Penggunaan video pendek melalui platform seperti TikTok, Instagram Reels, dan YouTube Shorts kini telah menjadi bagian yang tidak terpisahkan dari kehidupan remaja Indonesia. Meskipun menawarkan hiburan dan kreativitas, tren ini membawa kekhawatiran baru di kalangan pendidik dan psikolog, mengingat video berdurasi pendek secara perlahan mengubah pola belajar, cara berpikir, dan bahkan rentang konsentrasi generasi muda.
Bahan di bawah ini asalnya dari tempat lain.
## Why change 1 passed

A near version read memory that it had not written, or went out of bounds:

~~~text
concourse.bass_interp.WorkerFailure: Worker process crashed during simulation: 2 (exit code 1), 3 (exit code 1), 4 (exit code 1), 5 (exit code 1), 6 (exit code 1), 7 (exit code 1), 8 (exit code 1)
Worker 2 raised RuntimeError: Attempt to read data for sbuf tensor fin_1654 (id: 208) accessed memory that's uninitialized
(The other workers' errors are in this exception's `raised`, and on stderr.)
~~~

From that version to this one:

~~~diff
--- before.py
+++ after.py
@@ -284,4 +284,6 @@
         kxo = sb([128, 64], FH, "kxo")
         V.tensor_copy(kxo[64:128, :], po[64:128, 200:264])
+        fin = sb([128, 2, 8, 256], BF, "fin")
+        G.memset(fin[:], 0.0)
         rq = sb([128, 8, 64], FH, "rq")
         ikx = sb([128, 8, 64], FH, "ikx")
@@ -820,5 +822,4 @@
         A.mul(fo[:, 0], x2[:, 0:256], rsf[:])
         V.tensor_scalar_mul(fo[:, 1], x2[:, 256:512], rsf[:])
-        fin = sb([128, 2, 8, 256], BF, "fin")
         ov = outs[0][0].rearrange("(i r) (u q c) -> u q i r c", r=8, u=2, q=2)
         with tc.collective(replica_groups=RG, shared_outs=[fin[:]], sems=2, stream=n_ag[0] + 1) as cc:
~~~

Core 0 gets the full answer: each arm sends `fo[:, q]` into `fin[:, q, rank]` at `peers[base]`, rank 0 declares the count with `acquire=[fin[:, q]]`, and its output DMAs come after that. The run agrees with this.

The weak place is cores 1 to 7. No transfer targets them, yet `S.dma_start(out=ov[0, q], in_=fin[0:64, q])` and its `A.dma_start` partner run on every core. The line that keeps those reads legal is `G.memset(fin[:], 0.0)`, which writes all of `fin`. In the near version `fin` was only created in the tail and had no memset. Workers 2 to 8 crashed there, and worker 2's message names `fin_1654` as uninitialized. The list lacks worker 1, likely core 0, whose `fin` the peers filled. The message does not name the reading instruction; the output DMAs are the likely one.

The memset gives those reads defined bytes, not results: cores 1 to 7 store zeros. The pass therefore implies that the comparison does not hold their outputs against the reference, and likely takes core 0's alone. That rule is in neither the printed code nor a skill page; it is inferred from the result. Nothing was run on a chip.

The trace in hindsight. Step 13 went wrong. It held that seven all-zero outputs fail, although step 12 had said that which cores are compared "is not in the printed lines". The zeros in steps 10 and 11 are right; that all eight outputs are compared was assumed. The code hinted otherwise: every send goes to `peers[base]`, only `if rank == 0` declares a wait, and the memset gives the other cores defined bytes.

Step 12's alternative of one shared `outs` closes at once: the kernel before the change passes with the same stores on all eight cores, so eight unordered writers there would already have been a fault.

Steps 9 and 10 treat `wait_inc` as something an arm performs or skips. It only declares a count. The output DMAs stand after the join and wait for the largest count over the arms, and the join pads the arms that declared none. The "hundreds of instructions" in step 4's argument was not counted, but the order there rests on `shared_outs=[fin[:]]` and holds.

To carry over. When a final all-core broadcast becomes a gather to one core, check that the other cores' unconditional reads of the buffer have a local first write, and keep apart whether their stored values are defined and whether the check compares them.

Fenomena ini mencerminkan pentingnya keterampilan kritis dalam menyikapi dampak perkembangan teknologi digital terhadap interaksi manusia dengan informasi. Berikut ini adalah beberapa dampak nyata yang perlu mendapat perhatian.
Smartphone, Video Pendek, dan Pola Konsumsi Informasi
Menurut laporan State of Mobile 2024 dari Data.ai, masyarakat Indonesia rata-rata menghabiskan waktu sekitar 6,05 jam per hari menggunakan smartphone, menjadikan Indonesia sebagai negara dengan durasi penggunaan ponsel tertinggi di dunia. Sebagian besar waktu tersebut tersedot untuk membuka aplikasi berbasis video pendek seperti TikTok dan Instagram Reels, yang masuk dalam lima besar aplikasi terpopuler di Indonesia pada beberapa tahun ke belakang.
Format video yang cepat, ringan, dan mudah dicerna membuat pengguna betah berlama-lama menatap layar. Namun, di balik kemudahan itu, terdapat kekhawatiran besar bahwa konsumsi konten instan dalam jangka panjang dapat mengikis kemampuan berpikir mendalam, memperpendek rentang konsentrasi, dan mengubah pola belajar remaja secara fundamental.
Konsentrasi yang Semakin Rapuh
Dengan dominasi video pendek dalam keseharian mereka, banyak remaja mulai kehilangan kemampuan untuk fokus dalam satu aktivitas dalam waktu lama. Ketika informasi dapat diserap dalam hitungan detik, aktivitas yang membutuhkan fokus panjang, seperti membaca buku, memahami artikel ilmiah, atau mengerjakan soal-soal kompleks, terasa membosankan dan berat. Fenomena ini menyebabkan durasi konsentrasi menurun drastis.
Sebagai contoh, belajar yang dulunya melibatkan kesabaran dan ketekunan kini harus bersaing dengan godaan untuk menggulir layar tanpa henti. Remaja yang terbiasa dengan format video singkat sering kali merasa terganggu jika diminta untuk melakukan kegiatan yang membutuhkan waktu dan konsentrasi lebih panjang. Hal ini mengarah pada pengurangan kemampuan mereka untuk bertahan dalam proses belajar yang membutuhkan ketekunan dan konsentrasi mendalam.
Belajar Visual: Cepat Dapat, Cepat Lupa
Video pendek juga mendorong format belajar yang mengutamakan visualisasi cepat. Dengan durasi video yang hanya berkisar antara 30 hingga 60 detik, informasi disampaikan dalam bentuk gambar, teks, dan suara yang mudah dicerna. Ini memang membuat proses belajar terasa lebih ringan dan menyenangkan, namun juga menyebabkan pemahaman menjadi dangkal. Remaja yang terbiasa belajar melalui video pendek cenderung menginginkan semua pengetahuan datang dengan cepat dan instan.
Ketika mereka dihadapkan pada materi yang lebih kompleks, yang membutuhkan analisis mendalam atau pemikiran kritis, banyak yang merasa frustrasi. Mereka lebih memilih untuk menyerah daripada mencoba untuk memahami materi secara utuh. Pembelajaran yang dulunya berbasis pada pemahaman mendalam kini berubah menjadi proses "menghafal sekilas." Ketergantungan pada visual yang cepat membuat remaja kesulitan mengingat detail penting dalam informasi yang lebih rumit.